Met. Table 1 shows the changes in adhesion state and glass transition temperature.
It was the street.

Comparative Example 1 Using the polyamic acid solution (A) obtained in Synthesis Example 1, copper foil (thickness 35 μm) was cast-coated as a support in the same manner as in Example 1 and continuously heated at 100 ° C. Then, the solvent was removed. Subsequently, nitrogen replacement was carried out, and after heating at 400 ° C. in a continuous heating furnace having an oxygen concentration of 1.5% or less, it was cut into an appropriate size to prepare a heat resistant film made of polyimide / copper foil.

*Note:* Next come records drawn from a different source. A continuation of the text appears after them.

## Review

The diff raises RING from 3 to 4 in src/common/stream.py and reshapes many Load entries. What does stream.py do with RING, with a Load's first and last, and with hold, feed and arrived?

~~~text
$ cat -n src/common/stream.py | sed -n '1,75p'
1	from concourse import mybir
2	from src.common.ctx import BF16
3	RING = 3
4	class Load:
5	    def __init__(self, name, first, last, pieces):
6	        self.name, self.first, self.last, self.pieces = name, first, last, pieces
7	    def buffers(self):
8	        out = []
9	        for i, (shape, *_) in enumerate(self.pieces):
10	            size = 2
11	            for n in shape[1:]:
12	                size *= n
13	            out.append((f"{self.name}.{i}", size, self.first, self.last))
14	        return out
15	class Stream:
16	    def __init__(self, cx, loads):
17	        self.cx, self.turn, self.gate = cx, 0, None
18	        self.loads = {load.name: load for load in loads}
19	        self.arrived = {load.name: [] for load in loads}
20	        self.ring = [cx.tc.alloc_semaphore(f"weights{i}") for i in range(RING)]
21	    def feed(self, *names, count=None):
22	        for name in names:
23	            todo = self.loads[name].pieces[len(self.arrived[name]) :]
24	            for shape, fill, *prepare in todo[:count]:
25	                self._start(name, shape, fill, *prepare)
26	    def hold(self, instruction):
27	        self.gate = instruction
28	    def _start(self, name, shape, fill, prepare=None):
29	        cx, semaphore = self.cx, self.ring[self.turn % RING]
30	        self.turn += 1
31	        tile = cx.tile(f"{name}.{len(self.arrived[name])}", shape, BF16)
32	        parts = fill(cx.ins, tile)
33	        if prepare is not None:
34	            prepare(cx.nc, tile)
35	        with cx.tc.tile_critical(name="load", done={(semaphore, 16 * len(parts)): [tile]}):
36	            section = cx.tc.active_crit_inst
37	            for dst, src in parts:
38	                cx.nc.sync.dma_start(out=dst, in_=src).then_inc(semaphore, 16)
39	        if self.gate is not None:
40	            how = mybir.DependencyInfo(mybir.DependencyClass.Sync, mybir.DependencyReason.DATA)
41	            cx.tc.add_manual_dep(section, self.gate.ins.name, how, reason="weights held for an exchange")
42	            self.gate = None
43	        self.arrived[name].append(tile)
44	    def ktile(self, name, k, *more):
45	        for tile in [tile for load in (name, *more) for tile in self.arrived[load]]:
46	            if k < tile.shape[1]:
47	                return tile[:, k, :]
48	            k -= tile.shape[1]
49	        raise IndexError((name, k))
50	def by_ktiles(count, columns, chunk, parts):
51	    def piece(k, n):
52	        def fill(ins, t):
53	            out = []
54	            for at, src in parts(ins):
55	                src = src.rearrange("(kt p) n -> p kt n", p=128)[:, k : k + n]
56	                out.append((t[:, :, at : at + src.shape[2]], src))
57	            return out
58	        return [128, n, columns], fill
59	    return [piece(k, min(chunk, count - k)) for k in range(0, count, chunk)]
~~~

The polyimide layers of the two heat-resistant films are made to face each other, and thermocompression bonding (39
An attempt was made to prepare a double-sided substrate at 0 ° C., 120 kg / cm ² , for 20 minutes), but no double-sided substrate could be prepared because of no adhesion. Moreover, when the linear expansion coefficient was measured, it was 30
It was ppm. The changes in the adhesion state and the glass transition temperature are shown in Table 1.

Comparative Example 2 Using the polyamic acid solution (B) obtained in Synthesis Example 2, one side of a polyimide film (thickness: 25 μm) as a support was cast and imidized in the same manner as in Comparative Example 1 to form a polyimide. / A polyimide heat resistant film was prepared.

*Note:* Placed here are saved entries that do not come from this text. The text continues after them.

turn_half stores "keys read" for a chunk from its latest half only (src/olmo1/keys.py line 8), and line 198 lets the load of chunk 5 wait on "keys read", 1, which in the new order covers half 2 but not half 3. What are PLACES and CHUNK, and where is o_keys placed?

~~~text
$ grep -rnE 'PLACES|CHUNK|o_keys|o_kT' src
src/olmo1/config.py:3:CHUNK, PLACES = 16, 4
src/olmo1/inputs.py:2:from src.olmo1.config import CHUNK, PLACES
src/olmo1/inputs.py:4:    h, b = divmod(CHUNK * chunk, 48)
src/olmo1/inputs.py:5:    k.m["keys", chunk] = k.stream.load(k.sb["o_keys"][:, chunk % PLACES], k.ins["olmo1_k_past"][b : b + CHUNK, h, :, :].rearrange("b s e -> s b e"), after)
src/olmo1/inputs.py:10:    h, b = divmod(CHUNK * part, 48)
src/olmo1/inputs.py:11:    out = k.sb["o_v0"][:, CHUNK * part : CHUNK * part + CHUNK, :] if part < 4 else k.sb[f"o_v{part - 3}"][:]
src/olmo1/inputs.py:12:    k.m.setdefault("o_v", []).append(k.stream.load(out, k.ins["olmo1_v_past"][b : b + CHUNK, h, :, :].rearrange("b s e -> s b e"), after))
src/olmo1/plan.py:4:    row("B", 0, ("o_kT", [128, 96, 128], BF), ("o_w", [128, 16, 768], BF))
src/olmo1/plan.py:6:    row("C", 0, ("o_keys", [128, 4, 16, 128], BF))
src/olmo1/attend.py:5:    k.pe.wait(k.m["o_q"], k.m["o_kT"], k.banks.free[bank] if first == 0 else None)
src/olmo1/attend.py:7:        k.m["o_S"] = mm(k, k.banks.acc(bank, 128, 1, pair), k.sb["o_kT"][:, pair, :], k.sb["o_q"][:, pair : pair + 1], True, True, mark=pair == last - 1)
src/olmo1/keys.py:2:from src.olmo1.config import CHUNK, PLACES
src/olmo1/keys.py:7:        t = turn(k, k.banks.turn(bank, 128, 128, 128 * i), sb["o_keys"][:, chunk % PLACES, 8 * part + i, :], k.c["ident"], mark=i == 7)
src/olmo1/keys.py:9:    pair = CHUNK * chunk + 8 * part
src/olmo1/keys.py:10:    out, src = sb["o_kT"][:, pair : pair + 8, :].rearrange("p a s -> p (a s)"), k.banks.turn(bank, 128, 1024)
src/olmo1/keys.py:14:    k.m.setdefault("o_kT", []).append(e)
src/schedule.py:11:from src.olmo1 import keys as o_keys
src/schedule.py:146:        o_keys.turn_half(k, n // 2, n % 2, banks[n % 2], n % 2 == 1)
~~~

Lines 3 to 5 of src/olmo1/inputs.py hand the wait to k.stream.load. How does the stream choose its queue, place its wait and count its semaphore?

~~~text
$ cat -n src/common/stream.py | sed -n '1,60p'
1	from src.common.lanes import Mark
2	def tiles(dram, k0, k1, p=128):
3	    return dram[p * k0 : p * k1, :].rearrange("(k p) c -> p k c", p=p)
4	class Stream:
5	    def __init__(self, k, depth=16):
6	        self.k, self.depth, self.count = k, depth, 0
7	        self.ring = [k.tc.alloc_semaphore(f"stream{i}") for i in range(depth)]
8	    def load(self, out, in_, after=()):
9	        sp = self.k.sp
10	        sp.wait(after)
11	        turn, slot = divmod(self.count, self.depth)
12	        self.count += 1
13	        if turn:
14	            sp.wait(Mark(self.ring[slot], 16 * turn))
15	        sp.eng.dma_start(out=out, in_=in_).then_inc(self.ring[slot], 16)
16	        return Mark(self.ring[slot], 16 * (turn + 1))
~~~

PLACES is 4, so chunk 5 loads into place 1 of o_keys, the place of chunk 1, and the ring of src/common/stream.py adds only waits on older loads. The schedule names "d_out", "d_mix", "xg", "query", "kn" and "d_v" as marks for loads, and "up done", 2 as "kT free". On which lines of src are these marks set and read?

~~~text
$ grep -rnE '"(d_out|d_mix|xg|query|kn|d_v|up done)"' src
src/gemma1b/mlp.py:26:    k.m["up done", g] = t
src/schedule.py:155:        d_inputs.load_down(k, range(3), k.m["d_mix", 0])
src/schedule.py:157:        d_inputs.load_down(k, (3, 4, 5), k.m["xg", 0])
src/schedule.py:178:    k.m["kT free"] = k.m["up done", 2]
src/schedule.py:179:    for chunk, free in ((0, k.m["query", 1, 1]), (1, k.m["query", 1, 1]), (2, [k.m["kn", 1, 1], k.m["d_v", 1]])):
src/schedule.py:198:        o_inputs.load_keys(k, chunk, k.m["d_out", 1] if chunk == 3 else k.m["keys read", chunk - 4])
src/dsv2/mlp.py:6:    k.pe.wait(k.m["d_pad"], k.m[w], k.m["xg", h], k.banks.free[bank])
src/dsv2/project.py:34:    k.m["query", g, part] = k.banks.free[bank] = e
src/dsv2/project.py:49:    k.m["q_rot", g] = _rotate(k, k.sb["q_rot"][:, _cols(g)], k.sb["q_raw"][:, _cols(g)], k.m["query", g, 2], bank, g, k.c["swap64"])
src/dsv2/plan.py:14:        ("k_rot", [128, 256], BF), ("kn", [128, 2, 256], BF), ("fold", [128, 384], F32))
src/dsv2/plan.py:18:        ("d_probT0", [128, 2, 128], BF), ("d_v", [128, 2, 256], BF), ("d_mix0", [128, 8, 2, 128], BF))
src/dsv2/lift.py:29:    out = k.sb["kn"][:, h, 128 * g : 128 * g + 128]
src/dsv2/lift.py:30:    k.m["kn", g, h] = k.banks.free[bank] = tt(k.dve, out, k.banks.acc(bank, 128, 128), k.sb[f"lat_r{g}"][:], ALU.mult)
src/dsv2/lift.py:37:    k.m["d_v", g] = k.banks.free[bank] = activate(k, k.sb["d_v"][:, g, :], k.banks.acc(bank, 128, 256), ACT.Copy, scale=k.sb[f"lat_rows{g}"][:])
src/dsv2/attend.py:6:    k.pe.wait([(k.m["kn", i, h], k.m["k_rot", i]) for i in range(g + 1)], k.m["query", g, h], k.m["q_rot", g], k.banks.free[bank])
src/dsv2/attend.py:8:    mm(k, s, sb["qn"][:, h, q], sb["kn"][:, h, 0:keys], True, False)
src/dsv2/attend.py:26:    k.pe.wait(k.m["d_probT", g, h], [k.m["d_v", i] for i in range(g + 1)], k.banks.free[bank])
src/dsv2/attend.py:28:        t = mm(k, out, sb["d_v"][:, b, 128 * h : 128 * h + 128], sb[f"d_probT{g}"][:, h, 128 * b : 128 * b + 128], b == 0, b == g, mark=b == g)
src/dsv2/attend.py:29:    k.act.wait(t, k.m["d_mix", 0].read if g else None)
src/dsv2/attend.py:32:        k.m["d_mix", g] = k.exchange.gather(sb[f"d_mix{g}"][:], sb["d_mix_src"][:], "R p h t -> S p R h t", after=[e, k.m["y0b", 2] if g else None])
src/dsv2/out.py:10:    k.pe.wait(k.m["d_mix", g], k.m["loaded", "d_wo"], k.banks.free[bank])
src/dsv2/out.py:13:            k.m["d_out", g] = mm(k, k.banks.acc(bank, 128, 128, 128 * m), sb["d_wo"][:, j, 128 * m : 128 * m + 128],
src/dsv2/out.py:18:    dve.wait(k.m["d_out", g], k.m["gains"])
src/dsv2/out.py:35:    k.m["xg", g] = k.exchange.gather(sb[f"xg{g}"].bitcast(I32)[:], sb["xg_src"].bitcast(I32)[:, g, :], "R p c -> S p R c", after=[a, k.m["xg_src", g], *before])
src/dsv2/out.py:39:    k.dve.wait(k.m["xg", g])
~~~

This heat-resistant film was used as a coverlay film in the same manner as in Example 2, and was superposed on an adhesiveless flexible printed circuit board having a line and space pattern of 300 μm, and heat-pressed by hot pressing (390 ° C., 150 kg / cm ² , 30 minutes). However, it did not adhere completely and was partially peeled off. The linear expansion coefficient was measured and found to be 16 ppm. The changes in the adhesion state and the glass transition temperature are shown in Table 1.

[0037]

[Table 1]

[0038]

As described above, the bonding method of the present invention uses a resin film composed of a specific isoimide unit having a heat bonding property, so that it has excellent heat resistant adhesion, a small coefficient of linear expansion, and good dimensional accuracy. An adhesive can be obtained. Furthermore, since the resin film has an isoimide unit, good thermal adhesiveness can be obtained even for a polyimide structure that does not exhibit thermoplasticity. Further, the isoimide unit in the resin layer in the present invention becomes a polyimide having an intramolecular imide transition easily caused by heating to raise the glass transition temperature, and thus a coverlay film or a two-layer substrate having excellent heat resistance and chemical resistance. Thus, a multilayer substrate can be obtained.

Claims (3)

[Claims] 1. A heat resistant adhesive film made of a polyisoimide resin containing 40 mol% or more of an isoimide unit represented by the following general formula (Formula 1) in the molecule is laminated on the surface of an adherend, and then the polyisoimide resin is obtained. The method of bonding using a heat-resistant adhesive film, which comprises subjecting the film to imide conversion by heating under pressure at a temperature not lower than the glass transition temperature. [Chemical 1] (However, Ar ₁ represents a tetravalent aromatic hydrocarbon residue, and Ar ₂ represents a divalent aromatic hydrocarbon residue.) 2. The bonding method using the heat resistant adhesive film according to claim 1, wherein a support made of a plastic film or a metal foil is laminated on one surface of the heat resistant adhesive film made of polyisoimide resin. 3. The bonding method using a heat resistant adhesive film according to claim 1, wherein the adherend is a flexible printed circuit board.